Marjorie stared at him, evaluating the open countenance before her. The man seemed without guile, and thus far he had treated her fairly. “I need information,” she said at last in a very quiet voice.

Roald dropped his own voice to a confidential level. “I am at your service, Lady Westriding.”

“The bon Damfels were in mourning when we were there.”

“Yes.”

“They’d lost a daughter. In a hunting accident. Eric bon Haunser has lost his legs, also, so he said, in a hunting accident. When I looked about me after that first Hunt I saw more biotic appendages than I would have seen in a year at home. I would like to understand these accidents.”

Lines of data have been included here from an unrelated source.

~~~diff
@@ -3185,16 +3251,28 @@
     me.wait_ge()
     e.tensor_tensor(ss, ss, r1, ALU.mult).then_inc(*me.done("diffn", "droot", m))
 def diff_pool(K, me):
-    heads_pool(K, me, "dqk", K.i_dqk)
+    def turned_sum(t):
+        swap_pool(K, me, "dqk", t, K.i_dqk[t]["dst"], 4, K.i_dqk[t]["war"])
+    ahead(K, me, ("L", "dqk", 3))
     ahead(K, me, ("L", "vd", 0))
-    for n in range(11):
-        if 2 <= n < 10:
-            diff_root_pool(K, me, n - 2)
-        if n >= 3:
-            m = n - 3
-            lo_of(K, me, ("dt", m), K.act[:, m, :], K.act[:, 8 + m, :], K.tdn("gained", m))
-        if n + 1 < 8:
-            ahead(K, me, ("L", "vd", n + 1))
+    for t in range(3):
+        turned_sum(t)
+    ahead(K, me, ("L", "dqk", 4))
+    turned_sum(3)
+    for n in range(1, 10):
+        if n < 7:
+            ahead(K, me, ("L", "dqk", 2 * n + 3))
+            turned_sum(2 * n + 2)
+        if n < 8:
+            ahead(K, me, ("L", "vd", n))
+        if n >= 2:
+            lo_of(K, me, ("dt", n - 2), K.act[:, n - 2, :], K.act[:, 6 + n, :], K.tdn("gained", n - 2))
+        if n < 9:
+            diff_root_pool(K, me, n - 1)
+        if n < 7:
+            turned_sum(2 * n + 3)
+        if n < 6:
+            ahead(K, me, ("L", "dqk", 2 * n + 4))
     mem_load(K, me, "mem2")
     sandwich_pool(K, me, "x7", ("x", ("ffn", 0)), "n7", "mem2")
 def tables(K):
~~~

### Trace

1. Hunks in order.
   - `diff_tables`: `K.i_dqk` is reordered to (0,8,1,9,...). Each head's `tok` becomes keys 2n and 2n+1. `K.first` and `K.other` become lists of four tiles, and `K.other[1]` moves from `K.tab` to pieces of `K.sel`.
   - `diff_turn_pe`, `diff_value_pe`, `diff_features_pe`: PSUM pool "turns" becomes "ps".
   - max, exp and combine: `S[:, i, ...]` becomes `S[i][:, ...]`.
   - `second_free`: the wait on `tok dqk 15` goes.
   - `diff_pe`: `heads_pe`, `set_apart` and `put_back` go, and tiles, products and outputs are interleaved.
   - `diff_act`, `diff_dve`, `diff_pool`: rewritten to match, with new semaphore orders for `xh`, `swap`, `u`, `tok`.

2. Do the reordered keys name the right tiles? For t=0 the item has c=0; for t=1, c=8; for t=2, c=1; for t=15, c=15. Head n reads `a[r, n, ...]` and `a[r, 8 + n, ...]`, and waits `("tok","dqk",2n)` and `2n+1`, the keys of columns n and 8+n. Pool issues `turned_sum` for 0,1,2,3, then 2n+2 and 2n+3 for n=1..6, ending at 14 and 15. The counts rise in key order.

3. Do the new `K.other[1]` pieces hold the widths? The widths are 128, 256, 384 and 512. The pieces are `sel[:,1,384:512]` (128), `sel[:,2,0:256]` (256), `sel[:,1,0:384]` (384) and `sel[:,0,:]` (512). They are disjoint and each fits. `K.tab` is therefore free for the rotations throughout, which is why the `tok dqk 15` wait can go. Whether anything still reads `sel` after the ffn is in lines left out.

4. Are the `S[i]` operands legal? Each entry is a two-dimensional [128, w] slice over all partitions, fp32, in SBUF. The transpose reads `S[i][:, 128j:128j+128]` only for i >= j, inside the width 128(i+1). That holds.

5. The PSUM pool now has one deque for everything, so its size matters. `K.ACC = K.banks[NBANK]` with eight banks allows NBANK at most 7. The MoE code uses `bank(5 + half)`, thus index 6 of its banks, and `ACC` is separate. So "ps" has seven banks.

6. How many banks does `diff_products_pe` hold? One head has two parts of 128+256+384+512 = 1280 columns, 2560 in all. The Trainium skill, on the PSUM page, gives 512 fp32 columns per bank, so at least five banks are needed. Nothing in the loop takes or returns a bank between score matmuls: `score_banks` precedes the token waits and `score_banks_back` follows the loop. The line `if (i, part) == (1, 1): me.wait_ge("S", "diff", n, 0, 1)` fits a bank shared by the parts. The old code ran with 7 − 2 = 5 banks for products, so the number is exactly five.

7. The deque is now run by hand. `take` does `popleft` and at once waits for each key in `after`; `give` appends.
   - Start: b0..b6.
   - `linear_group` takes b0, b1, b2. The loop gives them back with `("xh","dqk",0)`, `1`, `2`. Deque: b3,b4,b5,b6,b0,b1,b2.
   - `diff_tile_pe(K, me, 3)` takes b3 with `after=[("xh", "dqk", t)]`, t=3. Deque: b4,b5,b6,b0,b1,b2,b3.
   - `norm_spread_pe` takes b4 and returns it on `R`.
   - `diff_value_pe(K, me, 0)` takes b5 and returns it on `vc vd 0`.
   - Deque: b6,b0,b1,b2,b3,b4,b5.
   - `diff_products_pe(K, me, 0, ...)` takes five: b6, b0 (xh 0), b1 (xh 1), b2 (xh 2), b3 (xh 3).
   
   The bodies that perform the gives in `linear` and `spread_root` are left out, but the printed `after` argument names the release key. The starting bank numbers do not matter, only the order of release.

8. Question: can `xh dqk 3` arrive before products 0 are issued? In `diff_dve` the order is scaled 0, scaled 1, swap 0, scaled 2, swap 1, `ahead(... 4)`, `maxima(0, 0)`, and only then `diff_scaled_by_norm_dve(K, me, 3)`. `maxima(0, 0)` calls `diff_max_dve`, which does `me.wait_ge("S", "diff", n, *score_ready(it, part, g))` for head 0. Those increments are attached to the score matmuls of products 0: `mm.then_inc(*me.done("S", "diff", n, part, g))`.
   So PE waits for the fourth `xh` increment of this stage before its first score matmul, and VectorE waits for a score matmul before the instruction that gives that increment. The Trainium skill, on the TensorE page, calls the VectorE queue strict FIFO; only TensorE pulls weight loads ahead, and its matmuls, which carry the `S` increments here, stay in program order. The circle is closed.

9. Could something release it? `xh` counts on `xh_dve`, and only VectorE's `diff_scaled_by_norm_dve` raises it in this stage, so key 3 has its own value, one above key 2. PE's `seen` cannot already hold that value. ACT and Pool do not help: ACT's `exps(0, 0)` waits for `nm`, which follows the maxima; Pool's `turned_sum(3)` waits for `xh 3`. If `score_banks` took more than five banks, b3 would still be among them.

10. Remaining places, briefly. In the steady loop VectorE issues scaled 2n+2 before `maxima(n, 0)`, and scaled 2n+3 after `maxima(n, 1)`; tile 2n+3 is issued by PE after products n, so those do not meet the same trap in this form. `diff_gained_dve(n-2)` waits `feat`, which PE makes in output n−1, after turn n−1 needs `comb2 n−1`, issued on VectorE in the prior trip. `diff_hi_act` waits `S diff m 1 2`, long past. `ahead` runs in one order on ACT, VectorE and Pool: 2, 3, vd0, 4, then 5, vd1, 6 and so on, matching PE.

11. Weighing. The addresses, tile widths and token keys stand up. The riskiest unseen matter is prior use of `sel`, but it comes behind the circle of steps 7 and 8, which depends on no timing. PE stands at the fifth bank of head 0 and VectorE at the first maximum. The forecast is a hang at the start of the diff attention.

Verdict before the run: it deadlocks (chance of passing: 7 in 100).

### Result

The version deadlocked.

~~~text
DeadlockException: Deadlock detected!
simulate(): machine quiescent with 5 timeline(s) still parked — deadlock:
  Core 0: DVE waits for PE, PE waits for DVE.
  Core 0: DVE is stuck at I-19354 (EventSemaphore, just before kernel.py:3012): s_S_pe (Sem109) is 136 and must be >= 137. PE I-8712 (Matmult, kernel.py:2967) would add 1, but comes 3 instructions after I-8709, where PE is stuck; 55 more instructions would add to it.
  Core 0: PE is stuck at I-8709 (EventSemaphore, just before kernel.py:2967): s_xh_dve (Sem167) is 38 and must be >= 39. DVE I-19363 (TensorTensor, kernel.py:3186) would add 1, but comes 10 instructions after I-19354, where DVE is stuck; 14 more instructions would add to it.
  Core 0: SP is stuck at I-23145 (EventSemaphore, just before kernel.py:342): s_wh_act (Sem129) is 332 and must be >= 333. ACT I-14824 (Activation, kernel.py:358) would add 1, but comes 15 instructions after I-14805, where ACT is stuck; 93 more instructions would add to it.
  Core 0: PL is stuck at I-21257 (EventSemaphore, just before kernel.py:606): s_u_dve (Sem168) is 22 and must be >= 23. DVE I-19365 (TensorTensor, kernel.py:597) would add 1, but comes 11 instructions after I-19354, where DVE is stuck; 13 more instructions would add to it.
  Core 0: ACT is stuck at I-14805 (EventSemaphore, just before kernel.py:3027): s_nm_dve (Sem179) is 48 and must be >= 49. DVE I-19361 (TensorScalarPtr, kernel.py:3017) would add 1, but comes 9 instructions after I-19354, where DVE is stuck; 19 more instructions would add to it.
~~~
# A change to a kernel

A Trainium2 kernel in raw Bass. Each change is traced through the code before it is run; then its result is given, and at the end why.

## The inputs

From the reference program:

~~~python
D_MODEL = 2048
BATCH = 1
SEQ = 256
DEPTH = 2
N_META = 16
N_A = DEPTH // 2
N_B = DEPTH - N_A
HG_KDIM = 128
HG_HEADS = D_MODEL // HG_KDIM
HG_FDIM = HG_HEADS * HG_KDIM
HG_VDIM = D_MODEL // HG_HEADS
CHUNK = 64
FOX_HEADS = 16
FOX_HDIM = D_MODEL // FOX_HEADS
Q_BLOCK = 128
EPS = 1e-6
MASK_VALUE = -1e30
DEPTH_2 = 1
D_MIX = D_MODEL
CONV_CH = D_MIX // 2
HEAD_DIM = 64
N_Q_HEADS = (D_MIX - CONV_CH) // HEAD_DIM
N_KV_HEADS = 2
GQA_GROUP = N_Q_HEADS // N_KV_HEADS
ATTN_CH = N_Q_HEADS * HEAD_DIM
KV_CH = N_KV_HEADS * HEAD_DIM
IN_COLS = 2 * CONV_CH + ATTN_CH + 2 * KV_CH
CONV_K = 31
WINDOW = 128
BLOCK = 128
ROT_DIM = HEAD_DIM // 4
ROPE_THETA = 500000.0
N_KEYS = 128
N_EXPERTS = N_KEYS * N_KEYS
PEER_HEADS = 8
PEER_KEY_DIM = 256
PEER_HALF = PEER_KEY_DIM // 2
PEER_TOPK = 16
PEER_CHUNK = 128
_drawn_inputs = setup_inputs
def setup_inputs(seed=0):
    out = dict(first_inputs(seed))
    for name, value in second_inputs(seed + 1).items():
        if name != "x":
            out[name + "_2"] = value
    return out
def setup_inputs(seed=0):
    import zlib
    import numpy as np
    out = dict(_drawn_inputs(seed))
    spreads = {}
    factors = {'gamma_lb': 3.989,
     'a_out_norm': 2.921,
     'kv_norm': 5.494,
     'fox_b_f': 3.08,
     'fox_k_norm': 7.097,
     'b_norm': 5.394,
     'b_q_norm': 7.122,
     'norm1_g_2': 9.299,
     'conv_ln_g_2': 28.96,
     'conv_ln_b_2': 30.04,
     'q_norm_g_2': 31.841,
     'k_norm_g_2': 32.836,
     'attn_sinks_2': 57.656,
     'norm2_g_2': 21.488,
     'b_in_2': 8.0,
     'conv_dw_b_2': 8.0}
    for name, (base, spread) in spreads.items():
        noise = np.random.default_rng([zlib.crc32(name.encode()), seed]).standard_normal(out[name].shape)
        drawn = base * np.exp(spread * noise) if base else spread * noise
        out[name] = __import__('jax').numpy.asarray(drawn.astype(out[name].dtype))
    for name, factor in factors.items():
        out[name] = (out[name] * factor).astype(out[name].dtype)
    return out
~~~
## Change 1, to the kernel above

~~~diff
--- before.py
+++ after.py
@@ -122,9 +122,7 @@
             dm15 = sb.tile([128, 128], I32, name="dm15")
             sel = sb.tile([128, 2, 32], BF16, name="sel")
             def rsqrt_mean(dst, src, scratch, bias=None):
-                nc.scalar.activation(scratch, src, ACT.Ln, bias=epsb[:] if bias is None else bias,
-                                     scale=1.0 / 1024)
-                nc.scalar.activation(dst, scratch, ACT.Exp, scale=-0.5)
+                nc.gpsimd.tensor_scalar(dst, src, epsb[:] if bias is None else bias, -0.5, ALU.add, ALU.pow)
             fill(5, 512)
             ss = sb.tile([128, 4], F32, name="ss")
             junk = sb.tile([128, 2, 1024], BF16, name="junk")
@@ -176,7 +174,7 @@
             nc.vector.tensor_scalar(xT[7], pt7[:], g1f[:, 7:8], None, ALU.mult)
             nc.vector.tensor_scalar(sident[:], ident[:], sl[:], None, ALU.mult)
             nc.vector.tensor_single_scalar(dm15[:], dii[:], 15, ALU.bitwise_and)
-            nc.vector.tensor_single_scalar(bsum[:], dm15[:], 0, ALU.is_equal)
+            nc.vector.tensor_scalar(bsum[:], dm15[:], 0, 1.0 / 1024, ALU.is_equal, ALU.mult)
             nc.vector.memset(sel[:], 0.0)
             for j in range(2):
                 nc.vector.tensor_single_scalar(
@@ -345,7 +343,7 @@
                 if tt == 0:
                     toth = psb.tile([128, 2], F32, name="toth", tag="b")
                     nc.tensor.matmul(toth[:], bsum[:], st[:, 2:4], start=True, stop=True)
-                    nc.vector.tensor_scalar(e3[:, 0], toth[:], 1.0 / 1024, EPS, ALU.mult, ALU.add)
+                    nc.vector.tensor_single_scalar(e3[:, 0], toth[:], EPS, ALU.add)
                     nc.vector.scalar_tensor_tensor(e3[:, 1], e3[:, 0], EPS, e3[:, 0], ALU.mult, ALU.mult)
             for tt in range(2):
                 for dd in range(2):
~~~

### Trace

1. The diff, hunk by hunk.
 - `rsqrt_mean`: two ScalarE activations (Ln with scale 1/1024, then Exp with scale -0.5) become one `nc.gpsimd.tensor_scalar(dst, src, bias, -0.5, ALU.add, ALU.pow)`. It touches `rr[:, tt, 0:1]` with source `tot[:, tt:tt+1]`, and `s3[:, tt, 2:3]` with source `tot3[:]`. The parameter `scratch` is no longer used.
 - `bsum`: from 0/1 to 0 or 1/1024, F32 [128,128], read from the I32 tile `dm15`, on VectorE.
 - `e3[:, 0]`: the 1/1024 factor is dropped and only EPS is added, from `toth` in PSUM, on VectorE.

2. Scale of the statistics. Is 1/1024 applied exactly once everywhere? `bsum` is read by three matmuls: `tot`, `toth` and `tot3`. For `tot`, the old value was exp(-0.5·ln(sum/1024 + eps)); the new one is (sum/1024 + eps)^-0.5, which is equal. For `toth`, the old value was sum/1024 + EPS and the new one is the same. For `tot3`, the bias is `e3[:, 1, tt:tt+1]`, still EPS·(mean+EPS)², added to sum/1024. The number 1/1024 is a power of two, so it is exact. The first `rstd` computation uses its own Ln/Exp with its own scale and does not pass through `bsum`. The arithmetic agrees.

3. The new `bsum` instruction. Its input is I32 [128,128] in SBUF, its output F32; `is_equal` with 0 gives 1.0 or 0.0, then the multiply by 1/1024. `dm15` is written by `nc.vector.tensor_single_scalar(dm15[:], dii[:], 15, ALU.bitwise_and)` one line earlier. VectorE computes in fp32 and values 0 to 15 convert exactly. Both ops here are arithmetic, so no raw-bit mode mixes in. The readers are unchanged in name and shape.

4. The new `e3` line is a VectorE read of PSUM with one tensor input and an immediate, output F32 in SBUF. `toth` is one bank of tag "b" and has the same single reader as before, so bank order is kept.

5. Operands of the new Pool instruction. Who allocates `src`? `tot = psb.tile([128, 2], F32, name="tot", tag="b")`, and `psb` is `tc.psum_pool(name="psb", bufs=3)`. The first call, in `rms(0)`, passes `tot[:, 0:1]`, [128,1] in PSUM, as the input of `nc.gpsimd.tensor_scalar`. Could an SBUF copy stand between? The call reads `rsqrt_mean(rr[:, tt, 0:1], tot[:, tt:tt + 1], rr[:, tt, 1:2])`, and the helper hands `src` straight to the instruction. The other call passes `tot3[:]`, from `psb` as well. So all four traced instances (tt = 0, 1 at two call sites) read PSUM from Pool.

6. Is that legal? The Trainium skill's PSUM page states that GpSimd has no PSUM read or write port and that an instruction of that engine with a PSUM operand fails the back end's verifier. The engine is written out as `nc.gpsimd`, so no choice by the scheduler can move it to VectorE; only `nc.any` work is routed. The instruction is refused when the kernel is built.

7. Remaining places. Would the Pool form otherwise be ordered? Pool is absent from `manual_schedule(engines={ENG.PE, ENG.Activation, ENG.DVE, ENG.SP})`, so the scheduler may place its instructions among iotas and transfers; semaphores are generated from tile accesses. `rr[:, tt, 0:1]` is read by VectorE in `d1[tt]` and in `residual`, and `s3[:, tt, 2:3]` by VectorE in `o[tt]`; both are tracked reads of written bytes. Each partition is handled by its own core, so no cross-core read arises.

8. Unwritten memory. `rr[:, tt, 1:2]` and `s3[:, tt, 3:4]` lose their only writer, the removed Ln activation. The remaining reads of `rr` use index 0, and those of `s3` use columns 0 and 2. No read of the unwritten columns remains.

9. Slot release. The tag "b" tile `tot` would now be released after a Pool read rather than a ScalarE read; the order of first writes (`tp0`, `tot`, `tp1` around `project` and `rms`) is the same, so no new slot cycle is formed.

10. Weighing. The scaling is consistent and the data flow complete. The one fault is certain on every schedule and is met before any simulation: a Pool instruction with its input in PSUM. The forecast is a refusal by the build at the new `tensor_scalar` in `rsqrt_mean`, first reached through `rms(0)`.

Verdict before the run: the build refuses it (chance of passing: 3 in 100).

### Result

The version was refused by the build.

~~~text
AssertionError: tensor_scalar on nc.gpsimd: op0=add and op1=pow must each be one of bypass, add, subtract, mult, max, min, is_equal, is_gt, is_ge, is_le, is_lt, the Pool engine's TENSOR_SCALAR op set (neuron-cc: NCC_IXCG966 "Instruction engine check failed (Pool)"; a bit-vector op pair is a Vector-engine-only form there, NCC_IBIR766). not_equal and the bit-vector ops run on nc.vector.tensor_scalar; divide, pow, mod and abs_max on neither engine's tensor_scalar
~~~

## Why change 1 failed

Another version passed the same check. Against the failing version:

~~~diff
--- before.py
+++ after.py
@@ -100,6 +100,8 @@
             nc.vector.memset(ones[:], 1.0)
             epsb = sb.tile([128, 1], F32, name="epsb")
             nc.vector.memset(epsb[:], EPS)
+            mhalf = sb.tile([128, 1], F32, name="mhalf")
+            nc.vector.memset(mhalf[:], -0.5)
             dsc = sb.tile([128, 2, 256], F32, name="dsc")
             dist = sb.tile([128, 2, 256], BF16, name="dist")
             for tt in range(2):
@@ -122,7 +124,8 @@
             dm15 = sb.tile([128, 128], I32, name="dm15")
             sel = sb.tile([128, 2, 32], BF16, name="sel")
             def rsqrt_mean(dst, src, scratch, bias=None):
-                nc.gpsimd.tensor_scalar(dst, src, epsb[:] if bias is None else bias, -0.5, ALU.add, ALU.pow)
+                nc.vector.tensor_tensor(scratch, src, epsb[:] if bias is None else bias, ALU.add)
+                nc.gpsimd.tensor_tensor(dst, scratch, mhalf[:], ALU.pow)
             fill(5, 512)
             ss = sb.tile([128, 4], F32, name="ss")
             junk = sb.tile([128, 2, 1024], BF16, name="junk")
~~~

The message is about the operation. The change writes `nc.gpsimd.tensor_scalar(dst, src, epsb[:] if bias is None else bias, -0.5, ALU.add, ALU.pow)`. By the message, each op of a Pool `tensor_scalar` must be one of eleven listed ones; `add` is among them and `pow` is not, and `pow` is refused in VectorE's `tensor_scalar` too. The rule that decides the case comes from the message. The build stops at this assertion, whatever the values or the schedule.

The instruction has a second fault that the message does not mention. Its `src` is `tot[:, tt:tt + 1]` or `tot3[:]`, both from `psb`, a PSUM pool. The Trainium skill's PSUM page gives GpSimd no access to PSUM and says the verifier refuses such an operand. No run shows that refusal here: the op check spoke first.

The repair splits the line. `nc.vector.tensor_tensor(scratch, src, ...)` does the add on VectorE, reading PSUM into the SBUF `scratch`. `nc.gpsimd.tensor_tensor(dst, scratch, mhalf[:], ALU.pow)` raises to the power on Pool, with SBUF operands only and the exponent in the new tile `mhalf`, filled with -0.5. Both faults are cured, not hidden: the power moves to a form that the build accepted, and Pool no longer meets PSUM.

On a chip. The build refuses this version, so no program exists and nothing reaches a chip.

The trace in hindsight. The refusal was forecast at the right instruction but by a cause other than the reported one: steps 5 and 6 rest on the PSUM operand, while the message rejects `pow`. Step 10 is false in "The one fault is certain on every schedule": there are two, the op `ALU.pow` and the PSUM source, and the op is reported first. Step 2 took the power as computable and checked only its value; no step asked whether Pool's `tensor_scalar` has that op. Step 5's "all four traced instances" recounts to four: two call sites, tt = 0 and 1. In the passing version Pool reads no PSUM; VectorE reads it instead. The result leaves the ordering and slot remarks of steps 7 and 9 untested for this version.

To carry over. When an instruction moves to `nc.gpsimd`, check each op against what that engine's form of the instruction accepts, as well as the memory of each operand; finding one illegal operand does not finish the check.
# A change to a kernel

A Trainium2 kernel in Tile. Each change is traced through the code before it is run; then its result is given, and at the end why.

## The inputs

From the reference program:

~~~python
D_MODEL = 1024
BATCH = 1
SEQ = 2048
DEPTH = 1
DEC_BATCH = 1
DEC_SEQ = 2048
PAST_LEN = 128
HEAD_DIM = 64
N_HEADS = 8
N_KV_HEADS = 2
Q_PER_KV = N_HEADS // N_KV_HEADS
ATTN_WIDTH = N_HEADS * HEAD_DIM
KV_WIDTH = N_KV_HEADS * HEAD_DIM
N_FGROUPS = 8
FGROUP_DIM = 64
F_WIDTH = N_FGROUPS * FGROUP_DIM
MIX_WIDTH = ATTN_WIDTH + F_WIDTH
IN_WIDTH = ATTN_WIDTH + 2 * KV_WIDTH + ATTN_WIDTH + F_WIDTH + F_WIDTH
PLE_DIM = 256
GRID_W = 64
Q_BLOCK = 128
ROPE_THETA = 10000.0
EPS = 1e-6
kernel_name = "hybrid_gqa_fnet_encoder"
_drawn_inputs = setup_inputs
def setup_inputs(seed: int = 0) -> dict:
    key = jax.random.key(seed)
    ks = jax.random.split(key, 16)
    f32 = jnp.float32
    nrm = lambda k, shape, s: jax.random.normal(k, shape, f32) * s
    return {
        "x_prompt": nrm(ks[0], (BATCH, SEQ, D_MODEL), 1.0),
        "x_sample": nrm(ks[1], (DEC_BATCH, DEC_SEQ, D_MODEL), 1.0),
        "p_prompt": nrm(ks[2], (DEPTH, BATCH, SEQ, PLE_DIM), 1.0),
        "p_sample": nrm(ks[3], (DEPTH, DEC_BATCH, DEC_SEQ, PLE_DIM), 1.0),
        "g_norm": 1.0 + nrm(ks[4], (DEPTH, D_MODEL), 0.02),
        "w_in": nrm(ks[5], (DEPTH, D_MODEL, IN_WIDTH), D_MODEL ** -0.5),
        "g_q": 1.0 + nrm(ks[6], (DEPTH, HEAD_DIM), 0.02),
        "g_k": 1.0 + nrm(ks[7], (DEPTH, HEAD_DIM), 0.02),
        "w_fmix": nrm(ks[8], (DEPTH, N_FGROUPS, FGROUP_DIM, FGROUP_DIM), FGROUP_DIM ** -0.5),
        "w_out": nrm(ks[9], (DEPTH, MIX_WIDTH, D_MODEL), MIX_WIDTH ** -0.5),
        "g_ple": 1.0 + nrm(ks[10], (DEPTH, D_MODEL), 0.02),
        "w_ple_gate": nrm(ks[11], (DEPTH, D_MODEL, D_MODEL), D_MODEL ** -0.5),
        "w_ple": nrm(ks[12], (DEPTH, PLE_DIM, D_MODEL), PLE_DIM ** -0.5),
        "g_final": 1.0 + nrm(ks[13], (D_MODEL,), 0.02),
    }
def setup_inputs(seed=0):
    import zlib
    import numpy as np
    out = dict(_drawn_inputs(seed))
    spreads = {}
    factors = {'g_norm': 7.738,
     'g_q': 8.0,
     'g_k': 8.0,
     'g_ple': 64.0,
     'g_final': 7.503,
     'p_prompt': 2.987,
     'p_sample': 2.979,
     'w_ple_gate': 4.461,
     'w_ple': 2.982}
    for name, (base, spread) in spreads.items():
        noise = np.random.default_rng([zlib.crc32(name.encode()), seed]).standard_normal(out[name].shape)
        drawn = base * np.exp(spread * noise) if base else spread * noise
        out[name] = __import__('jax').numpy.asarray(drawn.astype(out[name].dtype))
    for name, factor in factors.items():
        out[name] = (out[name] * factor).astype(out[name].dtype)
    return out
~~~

“Ah. Well.” Roald shuffled his feet.

“There are various kinds of accidents,” offered Persun in his soft, dry lecturer’s voice. “There is falling off. There is getting oneself skewered. There is offending a hound. And there is vanishment.” He said this last almost in a whisper, and Roald nodded agreement.

“So we understand, Lady. The servants at the estancias are kinfolk of ours. They see things; they overhear things; they tell us. We put two and two together to make forty-four, when we must.”

“Falling off?” she asked. Riders fell off all the time. Rarely was it fatal.

“Followed by trampling. If a rider falls off, he or she is trampled into the grasses. Until nothing is left, you understand.”

Marjorie nodded, feeling sick.

“If you’ve seen a Hunt, you’ve seen how a rider might get skewered. It doesn’t happen often, surprisingly. The young ones ride simulators for days at a time, learning to stay out of the way of those horny blades. But still, once in a while someone faints or a mount stops too suddenly and the rider falls forward.”

Marjorie wiped her mouth, tasting bile.

“Offending a hound usually results in the hunter having an arm or leg or hand or foot or two bitten off when he dismounts at the end of the Hunt.”

“Offending ?”

“Don’t ask us, Lady,” replied Persun. “There aren’t any hounds in Commons. They can’t get into town, and nobody with any sense goes far out into the grasses where hounds’re likely to be. Close to the villages is fine, no hounds there, but farther out… those that go don’t come back. We really don’t know what would offend a hound. So far as we can tell, the bons don’t know either.”

“And vanishment?”

“Just that. Somebody starts out on the Hunt and doesn’t come back. The mount disappears, too. Usually a young rider it happens to. Girls, usually. Rarely, a boy.”

“Someone at the rear of the Hunt,” she said in sudden comprehension. “So the others wouldn’t notice?”

“Yes.”

“What happened to the bon Damfels girl?”

“Same as happened to Janetta bon Maukerden last fall, her that Shevlok bon Damfels was so set on. Vanishment. The way I know is, my brother Canon is married to a woman who’s got a cousin, Salla, and she’s a maid at the bon Damfels. Practically raised Dimity from a baby. Last fall Dimity thought a hound was watching her, and she told Rowena. Next time out, same thing. Rowena and Stavenger had a set-to, and Rowena kept the girl from riding any more Hunts that season. This spring, Stavenger took a hand and made the girl go out again First spring Hunt! Poof, she was gone.”

“Dimity, did you say? How old was she?”

“Diamante bon Damfels. Stavenger and Rowena’s youngest. Somewhere around seventeen in Terran terms.”